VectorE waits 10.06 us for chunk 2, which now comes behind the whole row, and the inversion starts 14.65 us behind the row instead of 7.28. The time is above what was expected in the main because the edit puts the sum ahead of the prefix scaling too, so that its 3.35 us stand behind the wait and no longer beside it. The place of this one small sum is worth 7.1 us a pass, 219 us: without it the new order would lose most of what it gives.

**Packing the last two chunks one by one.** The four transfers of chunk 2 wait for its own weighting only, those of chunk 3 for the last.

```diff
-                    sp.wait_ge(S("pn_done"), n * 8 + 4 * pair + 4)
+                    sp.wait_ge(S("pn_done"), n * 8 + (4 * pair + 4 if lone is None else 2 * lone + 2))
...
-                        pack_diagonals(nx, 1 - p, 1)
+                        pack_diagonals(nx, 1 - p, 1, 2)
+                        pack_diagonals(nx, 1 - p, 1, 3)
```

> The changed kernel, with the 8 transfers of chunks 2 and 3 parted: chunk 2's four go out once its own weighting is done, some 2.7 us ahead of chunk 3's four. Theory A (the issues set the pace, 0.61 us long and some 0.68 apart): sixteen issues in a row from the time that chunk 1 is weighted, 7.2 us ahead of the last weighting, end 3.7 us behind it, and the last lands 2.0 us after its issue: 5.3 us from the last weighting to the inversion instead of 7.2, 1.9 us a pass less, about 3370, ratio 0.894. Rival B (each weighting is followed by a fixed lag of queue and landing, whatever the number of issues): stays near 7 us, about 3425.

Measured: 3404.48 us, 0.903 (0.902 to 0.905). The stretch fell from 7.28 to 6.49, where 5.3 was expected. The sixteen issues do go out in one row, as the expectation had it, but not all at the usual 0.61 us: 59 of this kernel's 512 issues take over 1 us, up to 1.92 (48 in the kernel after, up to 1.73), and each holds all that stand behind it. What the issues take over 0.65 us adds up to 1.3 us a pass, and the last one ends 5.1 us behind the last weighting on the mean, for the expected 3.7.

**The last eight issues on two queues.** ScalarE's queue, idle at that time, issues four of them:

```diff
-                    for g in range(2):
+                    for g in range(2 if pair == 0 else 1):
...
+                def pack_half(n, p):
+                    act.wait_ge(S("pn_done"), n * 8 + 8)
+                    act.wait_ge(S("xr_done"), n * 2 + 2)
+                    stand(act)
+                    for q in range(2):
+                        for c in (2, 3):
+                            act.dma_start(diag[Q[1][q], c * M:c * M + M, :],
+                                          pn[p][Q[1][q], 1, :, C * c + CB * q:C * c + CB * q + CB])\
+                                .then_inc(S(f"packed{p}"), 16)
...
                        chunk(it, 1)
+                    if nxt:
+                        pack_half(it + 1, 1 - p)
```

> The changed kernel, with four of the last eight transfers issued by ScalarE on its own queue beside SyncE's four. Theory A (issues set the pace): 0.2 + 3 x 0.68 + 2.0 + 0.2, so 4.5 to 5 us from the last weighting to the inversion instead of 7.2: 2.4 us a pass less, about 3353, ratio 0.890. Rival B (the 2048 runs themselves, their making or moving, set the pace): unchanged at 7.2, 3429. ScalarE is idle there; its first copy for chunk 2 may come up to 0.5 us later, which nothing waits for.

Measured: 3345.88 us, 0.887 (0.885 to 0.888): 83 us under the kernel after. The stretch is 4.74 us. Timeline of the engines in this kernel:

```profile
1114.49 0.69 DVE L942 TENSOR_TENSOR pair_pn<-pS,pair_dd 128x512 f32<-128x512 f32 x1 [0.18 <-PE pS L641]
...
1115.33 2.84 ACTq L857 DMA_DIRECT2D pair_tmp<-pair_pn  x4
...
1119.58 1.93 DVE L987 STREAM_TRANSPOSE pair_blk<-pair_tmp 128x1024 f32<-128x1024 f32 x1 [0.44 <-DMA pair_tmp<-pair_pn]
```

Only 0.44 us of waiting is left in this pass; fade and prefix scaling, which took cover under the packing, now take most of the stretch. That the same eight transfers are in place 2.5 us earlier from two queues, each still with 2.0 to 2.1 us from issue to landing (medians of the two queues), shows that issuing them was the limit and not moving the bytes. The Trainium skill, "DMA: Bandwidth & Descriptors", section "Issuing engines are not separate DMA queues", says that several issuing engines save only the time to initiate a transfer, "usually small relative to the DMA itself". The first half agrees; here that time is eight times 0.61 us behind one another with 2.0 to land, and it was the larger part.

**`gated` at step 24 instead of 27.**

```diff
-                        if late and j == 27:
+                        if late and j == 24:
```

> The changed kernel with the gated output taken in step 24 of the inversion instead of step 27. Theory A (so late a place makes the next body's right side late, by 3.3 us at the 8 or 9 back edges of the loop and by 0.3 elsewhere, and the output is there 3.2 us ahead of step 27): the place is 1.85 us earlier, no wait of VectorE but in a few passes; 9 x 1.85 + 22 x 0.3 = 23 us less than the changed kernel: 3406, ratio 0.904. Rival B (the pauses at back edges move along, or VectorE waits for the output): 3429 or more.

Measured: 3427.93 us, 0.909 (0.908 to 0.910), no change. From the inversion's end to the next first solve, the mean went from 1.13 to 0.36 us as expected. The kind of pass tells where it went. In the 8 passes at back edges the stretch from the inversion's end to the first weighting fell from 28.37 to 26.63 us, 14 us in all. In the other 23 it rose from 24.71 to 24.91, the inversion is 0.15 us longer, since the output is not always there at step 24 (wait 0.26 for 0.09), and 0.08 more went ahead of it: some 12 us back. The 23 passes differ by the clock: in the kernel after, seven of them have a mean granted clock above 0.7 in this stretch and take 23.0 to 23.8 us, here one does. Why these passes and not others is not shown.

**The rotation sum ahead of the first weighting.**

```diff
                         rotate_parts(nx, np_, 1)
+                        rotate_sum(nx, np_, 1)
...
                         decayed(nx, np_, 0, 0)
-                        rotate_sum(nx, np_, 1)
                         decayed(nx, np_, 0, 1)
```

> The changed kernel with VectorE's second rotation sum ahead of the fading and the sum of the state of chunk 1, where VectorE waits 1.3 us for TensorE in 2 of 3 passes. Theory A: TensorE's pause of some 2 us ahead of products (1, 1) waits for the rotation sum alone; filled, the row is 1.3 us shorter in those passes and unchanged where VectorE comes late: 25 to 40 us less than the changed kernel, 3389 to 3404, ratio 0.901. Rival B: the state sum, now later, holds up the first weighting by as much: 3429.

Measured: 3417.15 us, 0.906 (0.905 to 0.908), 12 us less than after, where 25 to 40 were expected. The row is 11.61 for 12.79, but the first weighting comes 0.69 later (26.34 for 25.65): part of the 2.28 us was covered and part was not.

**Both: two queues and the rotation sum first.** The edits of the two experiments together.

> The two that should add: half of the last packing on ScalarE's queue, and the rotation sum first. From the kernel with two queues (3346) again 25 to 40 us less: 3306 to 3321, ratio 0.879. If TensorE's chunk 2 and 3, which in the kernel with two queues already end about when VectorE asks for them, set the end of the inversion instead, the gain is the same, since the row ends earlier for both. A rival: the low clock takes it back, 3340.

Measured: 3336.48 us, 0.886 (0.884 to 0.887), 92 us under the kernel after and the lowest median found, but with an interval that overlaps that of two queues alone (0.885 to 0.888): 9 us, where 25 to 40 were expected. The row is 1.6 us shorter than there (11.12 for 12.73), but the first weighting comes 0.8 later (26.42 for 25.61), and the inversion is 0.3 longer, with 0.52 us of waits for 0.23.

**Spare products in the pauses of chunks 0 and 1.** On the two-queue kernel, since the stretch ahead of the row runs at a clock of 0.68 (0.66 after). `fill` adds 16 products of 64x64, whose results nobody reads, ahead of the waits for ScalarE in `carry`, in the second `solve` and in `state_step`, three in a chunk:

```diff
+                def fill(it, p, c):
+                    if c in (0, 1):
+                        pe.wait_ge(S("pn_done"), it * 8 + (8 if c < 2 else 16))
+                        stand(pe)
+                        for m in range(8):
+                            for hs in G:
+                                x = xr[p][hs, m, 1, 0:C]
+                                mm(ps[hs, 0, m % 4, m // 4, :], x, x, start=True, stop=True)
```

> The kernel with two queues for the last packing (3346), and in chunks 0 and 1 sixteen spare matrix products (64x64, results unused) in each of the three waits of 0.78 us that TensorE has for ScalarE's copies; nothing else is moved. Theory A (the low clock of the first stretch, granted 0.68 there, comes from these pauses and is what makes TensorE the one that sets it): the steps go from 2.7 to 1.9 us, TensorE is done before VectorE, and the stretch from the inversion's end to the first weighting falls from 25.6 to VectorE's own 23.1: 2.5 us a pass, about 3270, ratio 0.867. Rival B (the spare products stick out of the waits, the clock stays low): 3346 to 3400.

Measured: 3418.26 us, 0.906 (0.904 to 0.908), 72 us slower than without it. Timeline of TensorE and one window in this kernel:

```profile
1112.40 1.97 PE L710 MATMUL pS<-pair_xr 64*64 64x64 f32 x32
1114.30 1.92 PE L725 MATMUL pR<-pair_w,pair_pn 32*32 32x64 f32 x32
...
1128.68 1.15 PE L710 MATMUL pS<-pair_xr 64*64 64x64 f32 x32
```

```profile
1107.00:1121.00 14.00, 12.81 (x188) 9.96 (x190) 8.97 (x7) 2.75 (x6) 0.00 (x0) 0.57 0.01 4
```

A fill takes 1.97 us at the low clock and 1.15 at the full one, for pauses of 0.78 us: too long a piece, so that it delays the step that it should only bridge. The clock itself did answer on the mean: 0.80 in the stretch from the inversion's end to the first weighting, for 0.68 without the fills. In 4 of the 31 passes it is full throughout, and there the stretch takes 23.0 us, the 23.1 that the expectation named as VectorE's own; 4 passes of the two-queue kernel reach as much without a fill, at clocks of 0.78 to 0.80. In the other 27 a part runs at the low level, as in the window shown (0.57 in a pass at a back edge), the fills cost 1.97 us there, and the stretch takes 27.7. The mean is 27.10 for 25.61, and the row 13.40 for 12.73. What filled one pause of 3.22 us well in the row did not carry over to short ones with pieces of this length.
^^^^
=== Work task ===
Begin at the first line of the material above. Transcribe each line exactly, ending with the line that contains "us, about 3425.".

=== Reply ===
VectorE waits 10.06 us for chunk 2, which now comes behind the whole row, and the inversion starts 14.65 us behind the row instead of 7.28. The time is above what was expected in the main because the edit puts the sum ahead of the prefix scaling too, so that its 3.35 us stand behind the wait and no longer beside it. The place of this one small sum is worth 7.1 us a pass, 219 us: without it the new order would lose most of what it gives.

**Packing the last two chunks one by one.** The four transfers of chunk 2 wait for its own weighting only, those of chunk 3 for the last.

```diff
-                    sp.wait_ge(S("pn_done"), n * 8 + 4 * pair + 4)
+                    sp.wait_ge(S("pn_done"), n * 8 + (4 * pair + 4 if lone is None else 2 * lone + 2))
...
-                        pack_diagonals(nx, 1 - p, 1)
+                        pack_diagonals(nx, 1 - p, 1, 2)
+                        pack_diagonals(nx, 1 - p, 1, 3)
```

> The changed kernel, with the 8 transfers of chunks 2 and 3 parted: chunk 2's four go out once its own weighting is done, some 2.7 us ahead of chunk 3's four. Theory A (the issues set the pace, 0.61 us long and some 0.68 apart): sixteen issues in a row from the time that chunk 1 is weighted, 7.2 us ahead of the last weighting, end 3.7 us behind it, and the last lands 2.0 us after its issue: 5.3 us from the last weighting to the inversion instead of 7.2, 1.9 us a pass less, about 3370, ratio 0.894. Rival B (each weighting is followed by a fixed lag of queue and landing, whatever the number of issues): stays near 7 us, about 3425.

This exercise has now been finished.